TTX Filter

From Okapi Framework
Revision as of 17:31, 13 October 2011 by Ysavourel (talk | contribs) (→‎Parameters)
(diff) ← Older revision | Latest revision (diff) | Newer revision → (diff)
Jump to navigation Jump to search

Overview

The TTX Filter is an Okapi component that implements the IFilter interface for Trados TTX documents. TTX is an XML-based bilingual format used by some of the versions of the Trados tools, and supported by several other tools. There are no official public specifications available.

Processing Details

Input Encoding

The filter decides which encoding to use for the input document using the following logic:

  • If the document has an encoding declaration it is used.
  • Otherwise, UTF-8 is used as the default encoding (regardless the actual default encoding that was specified when opening the document).

Output Encoding

If the output encoding is UTF-8:

  • If the input encoding was also UTF-8, a Byte-Order-Mark is used for the output document only if one was detected in the input document.
  • If the input encoding was not UTF-8, no Byte-Order-Mark is used in the output document.

Line-Breaks

The type of line-breaks of the output is the same as the one of the original input.

Segmentation

TTX is a format where the target text cannot be represented if the text is not segmented. Thus, the output of the filter includes any new <Tu> and <<Tuv> needed.

In auto-detection mode, the filter tries to detect if the file has at least one existing segment. If one existing segment is detected only the text in the existing segments are extracted (mode 1). If no segment is detected all text is extracted (mode 2).
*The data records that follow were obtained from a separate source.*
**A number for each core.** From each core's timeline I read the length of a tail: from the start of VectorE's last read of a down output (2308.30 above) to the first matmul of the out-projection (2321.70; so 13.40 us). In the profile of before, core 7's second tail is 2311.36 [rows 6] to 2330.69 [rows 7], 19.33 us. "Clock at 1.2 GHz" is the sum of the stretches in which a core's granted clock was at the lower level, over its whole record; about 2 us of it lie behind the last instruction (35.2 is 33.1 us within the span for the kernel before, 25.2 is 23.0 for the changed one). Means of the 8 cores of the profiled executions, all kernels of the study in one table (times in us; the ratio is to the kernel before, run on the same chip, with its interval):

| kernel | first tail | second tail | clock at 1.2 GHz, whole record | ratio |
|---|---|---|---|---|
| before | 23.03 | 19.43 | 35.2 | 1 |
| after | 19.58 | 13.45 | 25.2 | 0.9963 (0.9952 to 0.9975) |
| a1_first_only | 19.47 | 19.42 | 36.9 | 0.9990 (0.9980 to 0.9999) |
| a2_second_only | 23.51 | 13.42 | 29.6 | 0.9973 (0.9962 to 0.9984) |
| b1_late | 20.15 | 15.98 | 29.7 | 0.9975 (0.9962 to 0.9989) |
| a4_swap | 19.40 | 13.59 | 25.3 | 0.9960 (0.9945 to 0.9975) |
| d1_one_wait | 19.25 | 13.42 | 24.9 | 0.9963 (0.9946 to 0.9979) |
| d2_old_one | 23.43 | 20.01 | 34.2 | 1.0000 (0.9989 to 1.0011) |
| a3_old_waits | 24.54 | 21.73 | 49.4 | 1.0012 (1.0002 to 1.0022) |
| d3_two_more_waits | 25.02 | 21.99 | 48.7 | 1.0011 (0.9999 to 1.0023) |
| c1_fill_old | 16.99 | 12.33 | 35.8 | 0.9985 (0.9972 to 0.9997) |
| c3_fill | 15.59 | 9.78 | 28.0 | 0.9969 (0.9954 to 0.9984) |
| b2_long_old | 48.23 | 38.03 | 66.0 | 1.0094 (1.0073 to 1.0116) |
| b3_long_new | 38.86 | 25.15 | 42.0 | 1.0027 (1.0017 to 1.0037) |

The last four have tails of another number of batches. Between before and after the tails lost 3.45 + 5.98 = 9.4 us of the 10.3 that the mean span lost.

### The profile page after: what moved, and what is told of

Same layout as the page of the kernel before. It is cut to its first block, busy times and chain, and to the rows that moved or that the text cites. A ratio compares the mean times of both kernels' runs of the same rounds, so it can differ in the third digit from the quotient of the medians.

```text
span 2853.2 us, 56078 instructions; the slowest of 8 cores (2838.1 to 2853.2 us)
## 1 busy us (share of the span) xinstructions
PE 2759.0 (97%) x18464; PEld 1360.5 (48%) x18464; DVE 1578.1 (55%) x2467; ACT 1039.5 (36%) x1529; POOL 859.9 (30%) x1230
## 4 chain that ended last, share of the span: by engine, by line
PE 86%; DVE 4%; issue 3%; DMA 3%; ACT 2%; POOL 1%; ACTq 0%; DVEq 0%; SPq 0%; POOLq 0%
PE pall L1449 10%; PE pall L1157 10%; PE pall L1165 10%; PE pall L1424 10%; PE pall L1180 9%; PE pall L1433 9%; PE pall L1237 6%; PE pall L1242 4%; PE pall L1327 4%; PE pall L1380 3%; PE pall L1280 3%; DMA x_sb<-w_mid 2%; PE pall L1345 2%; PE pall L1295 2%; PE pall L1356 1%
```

You can also choose to force to extract only the text in existing segments, or to force to extract all text, whether it is segmented or not.

For example, in mode 2 (extract all), the following content:

...<Raw>
Part 1 <Tu MatchPercent="0">
<Tuv Lang="EN">Part 2</Tuv></Tu> Part 3.
</Raw>...

will be extracted as a single text unit with three segments:

[Part 1 ][Part 2][ Part 3]

But in mode 1 (extract existing segments only), only the segmented parts are extracted:

[Part 2]
Note: Segmentation is often a cause for interoperability issues. For a better compatibility with the tool that created the TTX files it is recommended to work with pre-segmented documents.

Existing Translations

Segmented entries may have translations. In this case the text of the target is extracted along with the source.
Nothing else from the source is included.